Background The need for palliative care is increasing (World Health Organization, 2020) and it is essential to look at how emerging technologies can improve care for palliative patients and their carers in the future (Nwosu, Collins & Mason, 2018. Palliat Med. 32:164). With an increasing use of personal technology, many people are spending time creating their own online content (Office for National Statistics, 2020). This online content is often described as a digital legacy; the digital information that is available about someone following their death (Digital Legacy Association, 2021). There is limited evidence around the understanding of digital legacy amongst palliative care healthcare professionals and the benefits of supporting patients in managing their digital legacy.

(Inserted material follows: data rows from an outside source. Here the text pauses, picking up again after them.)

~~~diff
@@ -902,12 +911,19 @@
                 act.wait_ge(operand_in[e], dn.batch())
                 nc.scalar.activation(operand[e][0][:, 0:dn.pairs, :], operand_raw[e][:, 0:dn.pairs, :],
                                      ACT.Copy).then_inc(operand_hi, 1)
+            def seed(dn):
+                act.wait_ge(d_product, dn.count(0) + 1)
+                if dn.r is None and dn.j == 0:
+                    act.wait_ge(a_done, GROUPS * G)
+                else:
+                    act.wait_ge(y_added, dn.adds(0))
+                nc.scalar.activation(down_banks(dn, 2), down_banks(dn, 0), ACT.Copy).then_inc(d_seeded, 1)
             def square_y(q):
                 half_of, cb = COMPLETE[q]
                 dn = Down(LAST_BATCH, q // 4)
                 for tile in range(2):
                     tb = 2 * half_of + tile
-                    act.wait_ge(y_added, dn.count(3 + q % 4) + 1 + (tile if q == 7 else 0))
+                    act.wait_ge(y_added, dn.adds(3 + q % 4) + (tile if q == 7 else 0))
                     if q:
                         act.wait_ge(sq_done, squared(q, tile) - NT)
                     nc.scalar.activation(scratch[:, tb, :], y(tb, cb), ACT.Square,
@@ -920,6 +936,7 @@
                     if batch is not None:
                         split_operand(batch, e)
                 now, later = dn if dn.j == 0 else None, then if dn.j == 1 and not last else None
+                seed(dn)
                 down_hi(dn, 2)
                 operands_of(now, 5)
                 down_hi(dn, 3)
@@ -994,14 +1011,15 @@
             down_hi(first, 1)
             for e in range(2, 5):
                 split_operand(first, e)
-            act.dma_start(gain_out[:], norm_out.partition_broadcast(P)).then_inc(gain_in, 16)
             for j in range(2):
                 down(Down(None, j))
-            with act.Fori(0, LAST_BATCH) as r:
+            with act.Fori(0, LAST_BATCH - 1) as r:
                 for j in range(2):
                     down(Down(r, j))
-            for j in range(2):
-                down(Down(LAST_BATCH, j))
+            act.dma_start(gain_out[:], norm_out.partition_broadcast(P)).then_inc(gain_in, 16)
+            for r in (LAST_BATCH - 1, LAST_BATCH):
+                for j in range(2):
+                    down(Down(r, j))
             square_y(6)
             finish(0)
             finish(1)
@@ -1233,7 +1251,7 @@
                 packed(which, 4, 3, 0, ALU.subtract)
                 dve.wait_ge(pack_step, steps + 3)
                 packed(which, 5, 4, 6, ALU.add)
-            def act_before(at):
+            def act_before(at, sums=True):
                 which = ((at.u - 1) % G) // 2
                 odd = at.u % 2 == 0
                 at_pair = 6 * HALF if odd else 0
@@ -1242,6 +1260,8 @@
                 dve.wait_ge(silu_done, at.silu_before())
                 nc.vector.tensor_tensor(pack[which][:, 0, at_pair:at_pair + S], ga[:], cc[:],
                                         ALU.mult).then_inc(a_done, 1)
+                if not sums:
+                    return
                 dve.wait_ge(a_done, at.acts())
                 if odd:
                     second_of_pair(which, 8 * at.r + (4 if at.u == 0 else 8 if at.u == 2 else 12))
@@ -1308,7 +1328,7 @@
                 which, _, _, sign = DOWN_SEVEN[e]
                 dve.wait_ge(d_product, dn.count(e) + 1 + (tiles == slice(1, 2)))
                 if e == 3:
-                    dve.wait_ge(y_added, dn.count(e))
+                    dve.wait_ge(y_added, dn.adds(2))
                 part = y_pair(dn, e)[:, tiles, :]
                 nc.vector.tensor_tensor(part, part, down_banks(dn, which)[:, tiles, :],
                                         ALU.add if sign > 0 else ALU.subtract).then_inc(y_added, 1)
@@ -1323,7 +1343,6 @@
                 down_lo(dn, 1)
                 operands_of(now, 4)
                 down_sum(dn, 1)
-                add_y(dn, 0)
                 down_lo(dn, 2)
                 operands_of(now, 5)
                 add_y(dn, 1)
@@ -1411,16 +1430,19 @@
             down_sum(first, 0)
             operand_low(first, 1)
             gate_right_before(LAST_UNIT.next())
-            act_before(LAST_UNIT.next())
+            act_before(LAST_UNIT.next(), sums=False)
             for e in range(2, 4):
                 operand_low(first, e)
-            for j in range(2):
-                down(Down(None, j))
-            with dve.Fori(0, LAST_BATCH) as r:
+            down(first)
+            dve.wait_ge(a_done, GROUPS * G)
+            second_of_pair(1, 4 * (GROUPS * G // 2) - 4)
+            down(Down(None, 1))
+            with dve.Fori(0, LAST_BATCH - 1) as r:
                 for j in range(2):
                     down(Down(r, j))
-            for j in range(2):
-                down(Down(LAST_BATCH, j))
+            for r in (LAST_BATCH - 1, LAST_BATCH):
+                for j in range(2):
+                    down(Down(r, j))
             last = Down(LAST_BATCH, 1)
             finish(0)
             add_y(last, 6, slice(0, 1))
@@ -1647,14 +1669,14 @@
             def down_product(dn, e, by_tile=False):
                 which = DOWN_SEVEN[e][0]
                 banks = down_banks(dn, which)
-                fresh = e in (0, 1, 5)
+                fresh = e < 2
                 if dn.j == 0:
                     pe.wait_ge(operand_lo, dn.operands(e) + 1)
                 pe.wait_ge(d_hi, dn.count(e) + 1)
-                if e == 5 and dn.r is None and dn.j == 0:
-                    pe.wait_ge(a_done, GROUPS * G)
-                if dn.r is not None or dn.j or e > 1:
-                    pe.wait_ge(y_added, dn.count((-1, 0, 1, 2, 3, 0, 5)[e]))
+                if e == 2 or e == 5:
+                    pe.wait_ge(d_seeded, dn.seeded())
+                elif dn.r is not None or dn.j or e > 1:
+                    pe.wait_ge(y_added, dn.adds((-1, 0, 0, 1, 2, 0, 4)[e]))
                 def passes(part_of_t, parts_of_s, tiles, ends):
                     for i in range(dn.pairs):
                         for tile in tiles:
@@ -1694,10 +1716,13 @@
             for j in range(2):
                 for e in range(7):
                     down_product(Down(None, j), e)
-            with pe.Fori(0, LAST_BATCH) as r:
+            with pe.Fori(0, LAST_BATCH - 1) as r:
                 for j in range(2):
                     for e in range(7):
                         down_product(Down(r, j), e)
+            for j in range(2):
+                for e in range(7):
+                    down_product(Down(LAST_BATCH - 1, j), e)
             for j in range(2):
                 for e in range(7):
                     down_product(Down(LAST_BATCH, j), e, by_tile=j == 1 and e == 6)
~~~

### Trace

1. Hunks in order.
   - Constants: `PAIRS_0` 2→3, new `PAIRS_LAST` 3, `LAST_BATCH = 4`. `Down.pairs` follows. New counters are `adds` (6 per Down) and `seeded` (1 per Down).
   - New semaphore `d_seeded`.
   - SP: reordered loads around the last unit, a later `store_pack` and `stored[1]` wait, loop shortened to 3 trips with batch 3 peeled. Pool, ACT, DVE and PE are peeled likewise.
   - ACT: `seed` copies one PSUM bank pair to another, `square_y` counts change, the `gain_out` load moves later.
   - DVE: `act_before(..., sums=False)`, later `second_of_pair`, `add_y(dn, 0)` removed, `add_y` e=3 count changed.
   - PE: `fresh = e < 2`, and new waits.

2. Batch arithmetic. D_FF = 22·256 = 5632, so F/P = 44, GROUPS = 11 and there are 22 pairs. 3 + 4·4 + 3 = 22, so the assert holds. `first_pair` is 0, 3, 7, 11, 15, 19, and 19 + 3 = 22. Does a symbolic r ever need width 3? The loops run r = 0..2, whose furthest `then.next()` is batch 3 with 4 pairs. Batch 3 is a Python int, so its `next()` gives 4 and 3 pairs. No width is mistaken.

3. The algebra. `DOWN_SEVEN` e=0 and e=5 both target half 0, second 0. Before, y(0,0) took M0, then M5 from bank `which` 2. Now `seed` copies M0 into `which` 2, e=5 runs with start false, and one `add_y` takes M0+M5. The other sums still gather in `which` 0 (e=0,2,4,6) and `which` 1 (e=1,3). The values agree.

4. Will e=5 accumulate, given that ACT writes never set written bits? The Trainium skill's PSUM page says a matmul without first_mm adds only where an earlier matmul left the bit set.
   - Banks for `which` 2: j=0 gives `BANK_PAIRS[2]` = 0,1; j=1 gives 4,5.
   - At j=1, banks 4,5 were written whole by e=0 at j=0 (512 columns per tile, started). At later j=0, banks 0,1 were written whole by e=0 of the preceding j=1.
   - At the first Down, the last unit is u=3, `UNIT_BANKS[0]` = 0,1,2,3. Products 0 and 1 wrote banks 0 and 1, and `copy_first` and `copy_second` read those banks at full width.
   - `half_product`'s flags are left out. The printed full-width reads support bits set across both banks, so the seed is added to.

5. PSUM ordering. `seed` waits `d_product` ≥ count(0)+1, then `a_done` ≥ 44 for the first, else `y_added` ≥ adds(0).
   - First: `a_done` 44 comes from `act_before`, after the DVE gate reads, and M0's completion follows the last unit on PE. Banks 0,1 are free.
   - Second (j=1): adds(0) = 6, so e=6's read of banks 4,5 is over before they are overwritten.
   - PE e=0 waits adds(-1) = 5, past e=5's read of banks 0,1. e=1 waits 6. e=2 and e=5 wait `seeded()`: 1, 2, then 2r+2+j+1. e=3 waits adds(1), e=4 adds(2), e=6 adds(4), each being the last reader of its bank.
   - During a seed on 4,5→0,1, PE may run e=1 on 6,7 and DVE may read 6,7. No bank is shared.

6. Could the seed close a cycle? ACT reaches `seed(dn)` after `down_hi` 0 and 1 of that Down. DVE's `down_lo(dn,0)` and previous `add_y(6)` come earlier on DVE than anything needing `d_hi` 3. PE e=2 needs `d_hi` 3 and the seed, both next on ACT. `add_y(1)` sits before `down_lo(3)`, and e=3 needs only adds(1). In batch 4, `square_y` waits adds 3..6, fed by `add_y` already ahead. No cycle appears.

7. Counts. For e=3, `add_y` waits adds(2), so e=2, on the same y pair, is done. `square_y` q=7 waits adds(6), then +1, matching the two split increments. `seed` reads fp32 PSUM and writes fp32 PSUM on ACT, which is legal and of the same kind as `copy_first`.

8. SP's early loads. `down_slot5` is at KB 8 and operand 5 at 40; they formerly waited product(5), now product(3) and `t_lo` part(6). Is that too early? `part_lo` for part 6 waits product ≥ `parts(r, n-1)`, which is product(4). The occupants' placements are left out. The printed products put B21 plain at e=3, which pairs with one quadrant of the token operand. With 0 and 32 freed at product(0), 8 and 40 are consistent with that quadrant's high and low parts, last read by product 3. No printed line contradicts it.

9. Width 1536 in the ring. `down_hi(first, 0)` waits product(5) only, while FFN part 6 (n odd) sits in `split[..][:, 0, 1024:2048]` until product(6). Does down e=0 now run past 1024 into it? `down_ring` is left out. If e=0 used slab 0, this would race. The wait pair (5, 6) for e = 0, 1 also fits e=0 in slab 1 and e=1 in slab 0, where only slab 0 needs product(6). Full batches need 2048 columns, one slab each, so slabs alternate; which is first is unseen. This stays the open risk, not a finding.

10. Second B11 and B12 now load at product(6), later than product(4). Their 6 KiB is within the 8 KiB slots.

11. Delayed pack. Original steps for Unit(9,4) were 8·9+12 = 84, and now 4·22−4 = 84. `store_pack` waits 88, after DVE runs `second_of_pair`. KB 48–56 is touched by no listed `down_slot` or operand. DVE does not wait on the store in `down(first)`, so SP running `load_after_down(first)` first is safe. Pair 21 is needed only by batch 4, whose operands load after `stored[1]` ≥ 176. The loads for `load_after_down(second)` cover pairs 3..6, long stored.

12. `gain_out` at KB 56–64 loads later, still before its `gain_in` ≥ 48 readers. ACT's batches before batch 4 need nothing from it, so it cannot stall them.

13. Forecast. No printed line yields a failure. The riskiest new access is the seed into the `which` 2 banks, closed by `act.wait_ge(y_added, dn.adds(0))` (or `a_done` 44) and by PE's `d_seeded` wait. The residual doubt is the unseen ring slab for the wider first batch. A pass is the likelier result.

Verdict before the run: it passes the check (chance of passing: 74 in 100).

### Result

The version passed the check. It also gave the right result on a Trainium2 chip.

Aim(s) To explore palliative care healthcare professionals understanding of digital legacy and how it could be included as part of advance care planning discussions.

Methods A qualitative single site study involving in depth interviews with ten palliative care healthcare professionals. Data analysis employed a constructivist grounded theory approach (Charmaz, 2006).

Results Data analysis is ongoing. Initial analysis shows a lack of understanding amongst palliative care healthcare professionals around digital legacy. Our results highlight the growing importance of digital legacy in various areas of palliative care. Participants described digital assets as important as physical belongings. The data highlights a concern around access to digital belongings following death, and the impact this could have on grief and bereavement.

Conclusions Exploration and understanding of views and experiences of healthcare professionals has relevance for policy and practice. A lack of understanding around digital legacy can create barriers to including digital legacy as part of advance care planning discussions and should be addressed through education and raising awareness around this developing topic. Results of this study will help us understand ways to create digital memories, to consider how to store them safely and how to encourage digital legacy to be considered as part of advance care planning conversations.